Ups! Gambar ini tidak mengikuti Pedoman Konten kami. Untuk melanjutkan publikasi, hapuslah gambar ini atau unggah gambar lain.

Di sepanjang perjalanan Kaliurang-Kulonprogo, kami tidak berbicara satu sama lain kecuali untuk arah saja. Karl sepertinya mengerti untuk tidak mengusikku. Pikiranku masih kusut dan semakin dekat dengan rumah, jantungku makin berdegup kencang karena tegang. Apalagi ketika mobil berbelok memasuki pekarangan rumah. Terlihat ada sebuah mobil lain yang terparkir di halaman yang itu artinya mas Prasetyo sudah datang.

Aku menelan ludah. Karl menghentikan mobilnya dan memandangku yang masih duduk membatu tidak ada tanda-tanda mau keluar.

"Are you okay?" tanyanya. "Kamu mau kubukakan pintu mobilnya?"

Aku menggelengkan kepala. Segera kubuka seat belt dan mendorong pintu mobil.

"Aku akan menunggumu di sini."

"Kamu ikut masuk saja, Karl. Kamu kan tamu. Tidak sopan jika aku membiarkanmu di sini." Yah, apalagi Karl sudah berbaik hati mengantarku pulang. Dia juga bukan supir, jadi dia berhak untuk masuk sekadar untuk meminum teh atau kopi.

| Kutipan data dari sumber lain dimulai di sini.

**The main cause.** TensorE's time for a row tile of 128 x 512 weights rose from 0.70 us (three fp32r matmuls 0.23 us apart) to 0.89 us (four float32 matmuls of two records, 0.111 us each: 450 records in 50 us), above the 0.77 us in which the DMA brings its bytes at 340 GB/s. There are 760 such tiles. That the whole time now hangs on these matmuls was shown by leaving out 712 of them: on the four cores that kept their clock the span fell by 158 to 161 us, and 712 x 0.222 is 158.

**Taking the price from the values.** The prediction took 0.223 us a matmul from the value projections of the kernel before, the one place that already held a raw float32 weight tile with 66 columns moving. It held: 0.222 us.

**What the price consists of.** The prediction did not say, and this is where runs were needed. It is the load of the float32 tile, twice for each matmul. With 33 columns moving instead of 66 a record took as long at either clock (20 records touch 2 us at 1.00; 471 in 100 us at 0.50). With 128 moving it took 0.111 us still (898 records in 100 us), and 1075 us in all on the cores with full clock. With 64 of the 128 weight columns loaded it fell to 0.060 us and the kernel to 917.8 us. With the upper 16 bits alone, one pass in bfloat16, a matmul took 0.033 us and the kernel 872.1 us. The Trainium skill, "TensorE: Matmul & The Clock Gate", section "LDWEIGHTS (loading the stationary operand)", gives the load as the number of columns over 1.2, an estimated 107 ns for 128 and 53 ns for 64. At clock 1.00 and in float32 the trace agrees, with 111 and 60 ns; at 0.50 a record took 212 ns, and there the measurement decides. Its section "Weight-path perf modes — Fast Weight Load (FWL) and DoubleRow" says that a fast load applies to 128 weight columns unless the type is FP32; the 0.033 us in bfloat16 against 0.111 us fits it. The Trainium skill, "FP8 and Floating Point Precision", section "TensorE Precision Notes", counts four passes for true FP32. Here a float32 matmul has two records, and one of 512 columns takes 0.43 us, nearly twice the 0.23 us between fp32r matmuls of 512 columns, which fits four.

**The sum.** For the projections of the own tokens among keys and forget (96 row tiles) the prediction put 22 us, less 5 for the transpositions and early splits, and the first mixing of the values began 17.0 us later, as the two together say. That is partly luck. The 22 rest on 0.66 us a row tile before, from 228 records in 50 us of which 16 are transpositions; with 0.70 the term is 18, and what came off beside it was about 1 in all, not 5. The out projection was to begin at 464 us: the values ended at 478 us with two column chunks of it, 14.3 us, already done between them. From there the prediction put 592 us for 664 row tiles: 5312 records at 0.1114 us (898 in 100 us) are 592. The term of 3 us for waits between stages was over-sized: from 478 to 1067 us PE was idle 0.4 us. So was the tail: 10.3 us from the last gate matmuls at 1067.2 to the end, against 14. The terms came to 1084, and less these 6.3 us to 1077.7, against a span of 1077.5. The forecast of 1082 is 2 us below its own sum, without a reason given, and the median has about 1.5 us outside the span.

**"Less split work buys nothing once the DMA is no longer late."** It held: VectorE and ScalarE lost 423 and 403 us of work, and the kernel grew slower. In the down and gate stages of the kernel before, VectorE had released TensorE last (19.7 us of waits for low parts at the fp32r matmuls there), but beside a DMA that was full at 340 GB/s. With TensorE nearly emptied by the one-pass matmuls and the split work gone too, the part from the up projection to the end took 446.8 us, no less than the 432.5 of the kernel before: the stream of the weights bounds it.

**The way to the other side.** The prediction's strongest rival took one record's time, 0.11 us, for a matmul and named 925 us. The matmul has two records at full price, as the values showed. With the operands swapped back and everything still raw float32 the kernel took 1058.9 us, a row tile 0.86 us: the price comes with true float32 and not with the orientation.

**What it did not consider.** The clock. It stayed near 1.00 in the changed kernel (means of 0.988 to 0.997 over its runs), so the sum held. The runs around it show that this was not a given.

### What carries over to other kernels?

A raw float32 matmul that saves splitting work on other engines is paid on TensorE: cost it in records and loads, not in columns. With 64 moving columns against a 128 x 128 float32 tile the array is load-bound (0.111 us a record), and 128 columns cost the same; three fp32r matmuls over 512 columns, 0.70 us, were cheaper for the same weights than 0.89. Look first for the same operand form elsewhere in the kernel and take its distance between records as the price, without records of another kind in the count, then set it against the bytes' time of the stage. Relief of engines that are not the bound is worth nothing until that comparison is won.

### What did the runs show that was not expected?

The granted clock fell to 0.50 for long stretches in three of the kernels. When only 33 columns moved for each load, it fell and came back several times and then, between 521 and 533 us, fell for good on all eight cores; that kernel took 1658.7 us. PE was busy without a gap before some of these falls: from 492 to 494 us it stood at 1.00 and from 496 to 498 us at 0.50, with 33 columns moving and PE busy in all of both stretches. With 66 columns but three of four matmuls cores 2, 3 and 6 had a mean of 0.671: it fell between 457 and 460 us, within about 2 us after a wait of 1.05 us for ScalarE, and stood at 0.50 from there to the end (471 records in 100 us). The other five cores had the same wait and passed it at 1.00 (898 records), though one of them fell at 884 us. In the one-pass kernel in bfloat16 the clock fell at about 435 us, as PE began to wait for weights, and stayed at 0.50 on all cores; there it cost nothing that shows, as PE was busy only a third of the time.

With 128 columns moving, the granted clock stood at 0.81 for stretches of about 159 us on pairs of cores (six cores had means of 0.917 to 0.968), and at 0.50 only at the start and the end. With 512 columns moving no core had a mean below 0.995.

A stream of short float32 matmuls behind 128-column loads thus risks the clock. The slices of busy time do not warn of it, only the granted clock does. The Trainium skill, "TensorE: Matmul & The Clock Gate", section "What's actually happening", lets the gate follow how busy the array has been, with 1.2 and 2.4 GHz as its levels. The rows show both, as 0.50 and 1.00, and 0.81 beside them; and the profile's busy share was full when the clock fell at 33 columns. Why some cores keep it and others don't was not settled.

Ketika akan turun, handphone berdering.

"Iya, San?" aku langsung mengangkatnya.

Agak lama tidak ada jawaban. Kuurungkan diriku untuk turun.

"Halo, San? Kamu baik-baik saja? Halo?" Tiba-tiba aku menjadi khawatir.

"Dew...aku....." Sambil terisak Santi menceritakan apa yang terjadi. Aku hanya bisa mematung tanpa bisa melakukan apa pun. Kata-kata yang meluncur dari mulutku tidak banyak, tak jauh dari kata sabar dan penghiburan. Kepalaku langsung terasa semakin berat. Duh, kenapa masalahnya menjadi seperti ini?

"Any matters?" tanya Karl begitu aku menutup telepon. Aku mendongak. Dia sudah berdiri di depanku sambil memegangi pintu mobil. Bibir bagian bawahnya sedikit dikulum dengan dahi berkernyit yang berarti dia sedang bingung. Bagaimana aku bisa mengenalnya sedemikian rupa? Aku sendiri bahkan terkejut mengetahuinya.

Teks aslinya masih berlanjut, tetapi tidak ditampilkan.